Even if you have never stepped foot onto a plane, never breached the borders of your home country or never felt the warm embrace of sand, the cold clutches of snow or a sea-breeze to chill your face - we don't need to have experienced it to know it. London, Rome, Paris, New York and Tokyo are parts of the world that everyone's been to - even if they haven't.
Okay, maybe we've not actually been there, but we know what these places feel like. From postcards to paintings, from novels to film - we know much more than just the monuments. In a global world of fast-moving media and in-depth access to art and news - we travel the world faster than a lie. Arriving in Rome is stepping into a film. The same happens in Paris and in almost every other major city. It's great to be there, but s persistent sense of deja-vu clouds everything.
New York, maybe more than any other, is a place of mythology. It's spirit, broken into boroughs and buildings, film scenes and friend's stories, all illustrate what kind of environment we can expect. Nothing beats going there, but it's only by consuming the related media that we have really been there. Just visiting isn't enough.There's always more perspectives.
It's a city that's given us so much. From the smokey jazz bars of Kerouac's 1950s and 1960s late-night wanderings, to the emergence of glam and punk in the 70s at CBGB's up to the Beastie Boys bestial beats and Travis Bickle's search for redemption/vengeance in Taxi Driver. The depictions in art are immersive and highlight the power of New York as a an idea as much as a city. Probably moreso than any other it holds a dual-identity. It's complex - but when the sun goes down, something else comes out.
Chaos and the disorganized is a fertile ground for life. From this intangible place we see hedonism and debauchery rise, yet also great feats of creativity manifest from such circumstances. It's only when the options are limited that people can make something happen. After all, neccessity is the mother of invention.
So here we are, in the dazzling lights and smoke of New York's nighttime. Cigarettes illuminate points of light like little fireflies dancing in conversation. Grates spew out heavy clouds of smoke and windows reflect the lights of passing cars as they do battle with the buzzing neon glow of cinemas, strip clubs and pizza joints. It is a majestic zoo of human animals. It's also one of the most incredible sights in the built world. It's these sights, in a myriad of ways, that Jane Dickson collects in her recent book Jane Dickson in Times Square.
Her voice has been consistent throughout the years, where the city has nurtured eras of punk to hip-hop and weathered episodes of AIDS, gun-violence and political unrest. In an apartment, living with her two children, she captured the life that unfolded around her on any surface she had available - from photographs to charcoal drawigns on scraps and brillo pads. Her art was her way out and our way in.

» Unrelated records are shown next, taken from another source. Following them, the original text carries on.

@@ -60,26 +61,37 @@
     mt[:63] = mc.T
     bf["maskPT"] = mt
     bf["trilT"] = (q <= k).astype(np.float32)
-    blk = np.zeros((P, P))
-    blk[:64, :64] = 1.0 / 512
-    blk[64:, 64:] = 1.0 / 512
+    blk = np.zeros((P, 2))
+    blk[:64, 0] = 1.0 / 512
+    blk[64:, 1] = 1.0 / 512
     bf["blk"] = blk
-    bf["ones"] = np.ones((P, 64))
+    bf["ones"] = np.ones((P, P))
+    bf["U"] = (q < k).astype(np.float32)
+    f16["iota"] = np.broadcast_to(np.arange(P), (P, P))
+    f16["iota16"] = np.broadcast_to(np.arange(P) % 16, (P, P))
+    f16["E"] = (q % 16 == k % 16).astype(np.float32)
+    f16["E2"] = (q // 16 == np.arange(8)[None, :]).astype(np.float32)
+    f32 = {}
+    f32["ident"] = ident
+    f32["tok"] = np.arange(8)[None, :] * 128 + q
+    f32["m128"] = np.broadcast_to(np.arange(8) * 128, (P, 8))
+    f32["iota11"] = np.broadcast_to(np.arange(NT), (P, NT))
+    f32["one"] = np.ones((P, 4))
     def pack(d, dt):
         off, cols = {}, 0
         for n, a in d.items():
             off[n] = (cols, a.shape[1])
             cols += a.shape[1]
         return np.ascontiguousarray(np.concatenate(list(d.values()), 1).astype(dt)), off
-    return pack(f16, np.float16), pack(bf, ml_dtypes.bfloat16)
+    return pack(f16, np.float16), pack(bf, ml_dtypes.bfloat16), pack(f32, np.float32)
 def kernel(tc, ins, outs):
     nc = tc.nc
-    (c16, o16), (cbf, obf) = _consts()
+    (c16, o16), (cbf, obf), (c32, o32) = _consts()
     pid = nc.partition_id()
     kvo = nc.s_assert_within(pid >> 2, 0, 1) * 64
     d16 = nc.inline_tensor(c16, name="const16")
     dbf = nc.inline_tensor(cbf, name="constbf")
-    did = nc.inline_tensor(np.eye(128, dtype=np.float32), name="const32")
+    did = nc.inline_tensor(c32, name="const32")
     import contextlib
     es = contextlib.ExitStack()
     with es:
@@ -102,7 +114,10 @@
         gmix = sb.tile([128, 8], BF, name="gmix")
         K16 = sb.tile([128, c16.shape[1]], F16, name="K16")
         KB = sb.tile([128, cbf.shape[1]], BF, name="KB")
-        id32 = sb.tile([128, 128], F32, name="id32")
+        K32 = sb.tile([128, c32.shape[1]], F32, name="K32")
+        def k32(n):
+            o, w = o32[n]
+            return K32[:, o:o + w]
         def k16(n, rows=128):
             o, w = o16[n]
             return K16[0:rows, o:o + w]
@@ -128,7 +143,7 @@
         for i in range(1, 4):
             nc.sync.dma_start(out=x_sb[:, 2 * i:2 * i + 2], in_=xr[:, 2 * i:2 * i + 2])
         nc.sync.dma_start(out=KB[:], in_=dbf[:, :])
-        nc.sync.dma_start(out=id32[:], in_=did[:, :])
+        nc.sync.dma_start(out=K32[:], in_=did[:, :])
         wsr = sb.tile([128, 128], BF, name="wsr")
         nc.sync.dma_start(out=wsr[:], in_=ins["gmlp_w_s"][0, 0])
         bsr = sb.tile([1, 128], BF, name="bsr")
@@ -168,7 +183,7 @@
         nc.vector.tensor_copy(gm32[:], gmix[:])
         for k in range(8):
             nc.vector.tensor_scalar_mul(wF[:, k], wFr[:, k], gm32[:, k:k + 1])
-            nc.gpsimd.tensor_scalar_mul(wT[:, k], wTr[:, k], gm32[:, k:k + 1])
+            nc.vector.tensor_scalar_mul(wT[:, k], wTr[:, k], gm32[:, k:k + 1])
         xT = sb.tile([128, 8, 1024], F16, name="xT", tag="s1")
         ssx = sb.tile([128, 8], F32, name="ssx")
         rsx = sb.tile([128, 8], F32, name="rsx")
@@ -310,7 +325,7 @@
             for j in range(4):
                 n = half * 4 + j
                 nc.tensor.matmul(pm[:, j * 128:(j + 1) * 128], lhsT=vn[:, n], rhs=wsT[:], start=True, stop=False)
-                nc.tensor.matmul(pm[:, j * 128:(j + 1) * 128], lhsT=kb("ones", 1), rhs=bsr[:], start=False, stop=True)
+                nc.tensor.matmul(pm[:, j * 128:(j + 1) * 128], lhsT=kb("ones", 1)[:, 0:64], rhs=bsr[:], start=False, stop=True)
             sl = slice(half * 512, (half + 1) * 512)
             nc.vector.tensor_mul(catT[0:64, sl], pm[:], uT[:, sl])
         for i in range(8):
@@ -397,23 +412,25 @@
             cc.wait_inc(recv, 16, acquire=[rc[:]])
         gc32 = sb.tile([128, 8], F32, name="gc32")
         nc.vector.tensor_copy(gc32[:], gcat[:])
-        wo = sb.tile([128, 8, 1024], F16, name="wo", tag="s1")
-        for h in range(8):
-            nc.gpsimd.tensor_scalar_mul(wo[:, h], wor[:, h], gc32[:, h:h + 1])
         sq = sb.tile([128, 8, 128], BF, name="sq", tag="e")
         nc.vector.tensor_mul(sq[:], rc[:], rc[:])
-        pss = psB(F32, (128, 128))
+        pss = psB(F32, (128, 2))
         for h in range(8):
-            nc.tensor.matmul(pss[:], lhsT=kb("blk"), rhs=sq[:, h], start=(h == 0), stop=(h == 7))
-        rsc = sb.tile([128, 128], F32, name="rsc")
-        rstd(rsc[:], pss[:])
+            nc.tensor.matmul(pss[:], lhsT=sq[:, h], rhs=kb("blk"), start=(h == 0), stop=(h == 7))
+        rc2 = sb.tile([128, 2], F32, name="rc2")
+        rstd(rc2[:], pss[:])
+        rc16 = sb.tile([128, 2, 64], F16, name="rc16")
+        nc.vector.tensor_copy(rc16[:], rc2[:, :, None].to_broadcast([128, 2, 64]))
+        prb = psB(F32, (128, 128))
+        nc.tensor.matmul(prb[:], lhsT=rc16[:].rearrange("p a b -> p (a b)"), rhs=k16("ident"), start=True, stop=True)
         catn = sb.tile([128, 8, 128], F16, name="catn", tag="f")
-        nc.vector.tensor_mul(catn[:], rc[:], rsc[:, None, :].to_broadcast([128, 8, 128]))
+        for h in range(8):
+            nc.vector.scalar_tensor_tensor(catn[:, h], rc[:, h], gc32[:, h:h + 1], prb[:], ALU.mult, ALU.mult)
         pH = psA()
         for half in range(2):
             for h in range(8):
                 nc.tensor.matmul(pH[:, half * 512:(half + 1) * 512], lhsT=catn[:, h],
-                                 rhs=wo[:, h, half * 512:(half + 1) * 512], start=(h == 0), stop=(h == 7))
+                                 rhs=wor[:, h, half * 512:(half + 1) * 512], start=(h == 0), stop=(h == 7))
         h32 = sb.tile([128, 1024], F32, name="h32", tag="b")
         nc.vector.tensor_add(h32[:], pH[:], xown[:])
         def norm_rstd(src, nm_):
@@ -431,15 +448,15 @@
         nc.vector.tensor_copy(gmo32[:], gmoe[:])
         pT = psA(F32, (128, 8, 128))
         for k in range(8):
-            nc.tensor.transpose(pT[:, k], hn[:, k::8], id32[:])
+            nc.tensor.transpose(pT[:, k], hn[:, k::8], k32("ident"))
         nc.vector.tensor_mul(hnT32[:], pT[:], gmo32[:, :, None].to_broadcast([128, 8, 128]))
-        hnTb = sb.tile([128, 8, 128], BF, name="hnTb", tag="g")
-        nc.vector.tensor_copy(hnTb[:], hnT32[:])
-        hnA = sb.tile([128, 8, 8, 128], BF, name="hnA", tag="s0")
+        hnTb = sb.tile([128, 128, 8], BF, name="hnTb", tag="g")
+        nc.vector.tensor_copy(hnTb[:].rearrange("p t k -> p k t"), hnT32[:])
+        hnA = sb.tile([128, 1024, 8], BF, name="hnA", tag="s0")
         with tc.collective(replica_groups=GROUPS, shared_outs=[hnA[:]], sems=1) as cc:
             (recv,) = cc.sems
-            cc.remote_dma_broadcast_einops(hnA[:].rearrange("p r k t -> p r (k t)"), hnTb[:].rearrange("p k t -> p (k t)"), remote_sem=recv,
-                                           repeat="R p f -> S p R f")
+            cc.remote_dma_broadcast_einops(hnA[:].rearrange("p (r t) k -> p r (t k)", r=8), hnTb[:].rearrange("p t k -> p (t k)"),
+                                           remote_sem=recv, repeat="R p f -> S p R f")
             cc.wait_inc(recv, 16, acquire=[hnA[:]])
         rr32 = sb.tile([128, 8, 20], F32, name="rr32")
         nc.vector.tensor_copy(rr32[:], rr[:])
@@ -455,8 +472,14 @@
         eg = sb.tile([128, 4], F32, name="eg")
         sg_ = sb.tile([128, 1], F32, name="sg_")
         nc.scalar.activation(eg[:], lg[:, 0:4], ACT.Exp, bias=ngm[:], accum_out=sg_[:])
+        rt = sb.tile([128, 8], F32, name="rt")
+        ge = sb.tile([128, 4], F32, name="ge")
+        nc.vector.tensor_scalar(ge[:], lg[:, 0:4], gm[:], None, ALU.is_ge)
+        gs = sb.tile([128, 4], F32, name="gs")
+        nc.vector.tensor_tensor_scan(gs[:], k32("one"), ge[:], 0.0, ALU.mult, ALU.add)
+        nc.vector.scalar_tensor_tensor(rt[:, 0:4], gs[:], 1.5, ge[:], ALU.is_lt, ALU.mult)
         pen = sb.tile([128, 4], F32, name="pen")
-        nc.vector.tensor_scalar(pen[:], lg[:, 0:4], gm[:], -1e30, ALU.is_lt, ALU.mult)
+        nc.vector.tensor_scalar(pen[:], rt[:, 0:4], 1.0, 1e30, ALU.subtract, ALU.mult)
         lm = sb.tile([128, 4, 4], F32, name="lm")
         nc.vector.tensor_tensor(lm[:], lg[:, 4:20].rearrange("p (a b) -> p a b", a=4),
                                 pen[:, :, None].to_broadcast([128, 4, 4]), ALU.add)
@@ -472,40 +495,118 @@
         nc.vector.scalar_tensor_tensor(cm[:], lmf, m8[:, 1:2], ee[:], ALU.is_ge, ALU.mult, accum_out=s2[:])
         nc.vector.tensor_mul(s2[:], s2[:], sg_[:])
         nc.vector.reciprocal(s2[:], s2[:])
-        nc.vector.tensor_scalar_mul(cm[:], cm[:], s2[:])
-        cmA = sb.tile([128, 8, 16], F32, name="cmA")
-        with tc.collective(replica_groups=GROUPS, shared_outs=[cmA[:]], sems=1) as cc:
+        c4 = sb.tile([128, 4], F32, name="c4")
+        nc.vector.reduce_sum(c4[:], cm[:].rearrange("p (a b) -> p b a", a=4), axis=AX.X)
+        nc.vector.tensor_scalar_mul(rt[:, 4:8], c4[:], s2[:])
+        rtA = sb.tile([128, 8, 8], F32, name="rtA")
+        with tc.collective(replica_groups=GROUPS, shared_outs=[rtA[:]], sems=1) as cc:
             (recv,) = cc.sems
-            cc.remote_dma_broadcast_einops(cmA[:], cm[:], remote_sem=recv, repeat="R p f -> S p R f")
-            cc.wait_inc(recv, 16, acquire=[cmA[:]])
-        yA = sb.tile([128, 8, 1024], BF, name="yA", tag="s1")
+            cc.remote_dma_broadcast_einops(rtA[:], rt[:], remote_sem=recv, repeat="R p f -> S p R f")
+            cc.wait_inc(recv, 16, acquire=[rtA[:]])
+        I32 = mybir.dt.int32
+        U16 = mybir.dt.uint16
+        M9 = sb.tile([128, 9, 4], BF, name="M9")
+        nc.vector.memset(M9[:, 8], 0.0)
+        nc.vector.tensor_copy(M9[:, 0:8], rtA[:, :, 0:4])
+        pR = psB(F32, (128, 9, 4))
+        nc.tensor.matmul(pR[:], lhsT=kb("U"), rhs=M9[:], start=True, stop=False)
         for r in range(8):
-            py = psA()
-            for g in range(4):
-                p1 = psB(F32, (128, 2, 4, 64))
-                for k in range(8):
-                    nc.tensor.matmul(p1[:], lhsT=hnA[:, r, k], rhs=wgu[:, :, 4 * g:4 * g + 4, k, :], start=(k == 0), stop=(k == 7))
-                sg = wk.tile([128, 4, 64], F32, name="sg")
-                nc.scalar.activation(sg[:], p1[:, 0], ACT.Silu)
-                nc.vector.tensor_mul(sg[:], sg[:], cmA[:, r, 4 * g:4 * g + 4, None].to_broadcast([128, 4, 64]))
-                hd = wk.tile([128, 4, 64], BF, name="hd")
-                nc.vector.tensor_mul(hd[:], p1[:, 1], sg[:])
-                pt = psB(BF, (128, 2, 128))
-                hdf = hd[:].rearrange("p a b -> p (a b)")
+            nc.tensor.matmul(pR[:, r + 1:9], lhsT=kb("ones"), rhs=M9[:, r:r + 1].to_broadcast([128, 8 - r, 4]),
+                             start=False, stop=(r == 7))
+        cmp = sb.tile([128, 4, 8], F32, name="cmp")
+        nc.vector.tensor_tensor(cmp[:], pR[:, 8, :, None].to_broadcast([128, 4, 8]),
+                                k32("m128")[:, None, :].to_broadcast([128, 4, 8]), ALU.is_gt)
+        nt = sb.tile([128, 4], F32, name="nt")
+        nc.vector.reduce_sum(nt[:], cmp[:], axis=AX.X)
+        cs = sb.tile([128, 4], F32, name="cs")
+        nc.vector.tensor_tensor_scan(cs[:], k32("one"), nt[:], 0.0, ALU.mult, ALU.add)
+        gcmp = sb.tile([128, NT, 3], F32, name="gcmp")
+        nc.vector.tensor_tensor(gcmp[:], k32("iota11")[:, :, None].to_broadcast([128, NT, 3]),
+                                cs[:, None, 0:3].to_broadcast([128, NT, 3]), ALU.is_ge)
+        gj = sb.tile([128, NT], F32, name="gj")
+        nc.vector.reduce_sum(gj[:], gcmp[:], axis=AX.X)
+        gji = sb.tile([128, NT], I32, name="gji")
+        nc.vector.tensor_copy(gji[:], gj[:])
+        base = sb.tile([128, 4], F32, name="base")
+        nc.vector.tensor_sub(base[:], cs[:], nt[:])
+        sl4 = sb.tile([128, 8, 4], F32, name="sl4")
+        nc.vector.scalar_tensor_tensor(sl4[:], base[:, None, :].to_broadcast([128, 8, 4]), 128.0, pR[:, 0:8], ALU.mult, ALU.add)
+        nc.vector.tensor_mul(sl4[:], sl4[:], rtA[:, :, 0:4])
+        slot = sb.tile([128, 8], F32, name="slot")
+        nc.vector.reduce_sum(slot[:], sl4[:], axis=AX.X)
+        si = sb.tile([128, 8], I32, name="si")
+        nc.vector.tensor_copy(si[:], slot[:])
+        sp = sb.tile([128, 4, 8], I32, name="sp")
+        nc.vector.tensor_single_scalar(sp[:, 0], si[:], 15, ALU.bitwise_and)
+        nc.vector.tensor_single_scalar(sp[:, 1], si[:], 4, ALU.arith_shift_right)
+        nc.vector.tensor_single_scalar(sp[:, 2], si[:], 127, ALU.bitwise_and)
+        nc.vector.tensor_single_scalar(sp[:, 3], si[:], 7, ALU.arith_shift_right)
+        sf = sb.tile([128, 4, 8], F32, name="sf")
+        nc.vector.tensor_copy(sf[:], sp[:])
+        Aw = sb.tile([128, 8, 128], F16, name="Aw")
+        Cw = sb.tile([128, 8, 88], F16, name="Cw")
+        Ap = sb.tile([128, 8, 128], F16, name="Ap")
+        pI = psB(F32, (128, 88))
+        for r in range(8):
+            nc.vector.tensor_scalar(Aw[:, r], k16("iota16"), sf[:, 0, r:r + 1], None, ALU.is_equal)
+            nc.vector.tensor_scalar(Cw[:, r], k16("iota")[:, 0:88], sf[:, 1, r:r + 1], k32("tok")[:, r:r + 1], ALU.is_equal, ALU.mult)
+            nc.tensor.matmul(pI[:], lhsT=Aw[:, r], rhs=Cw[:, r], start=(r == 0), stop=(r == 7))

Her work is first and foremost that of a person, namelessly drifting through the vibrant streets and documenting the cities beating heart. It's also a female voice, one she embodied deeply within her own form and feeling. Her paintings, drawings and sketches explore "the constructed world, and its psychological freight, the social structuring of desire and its disruption by the uncanny." In this way, she is a shadowy apparition observing, feeling, knowing, yet crucially, always aiming to understand and convey.
Times Square has been her muse. It's where she worked for over 30 years. Her drawings, utilising unorthodox surfaces, give life to the city that already features it abounds. Her neon pastel palette immerses us deep into the night-world. We too become a flâneur - removed yet also seduced by the palpable vibrant chaos that dances all around. New York is a city that we've all been to, yet through her eyes, we are given a fresh perspective and one that perhaps can never truly be understood or believed until it has been seen. Her work then, is almost like an invitation, signed - Jane Dickson R.S.V.P.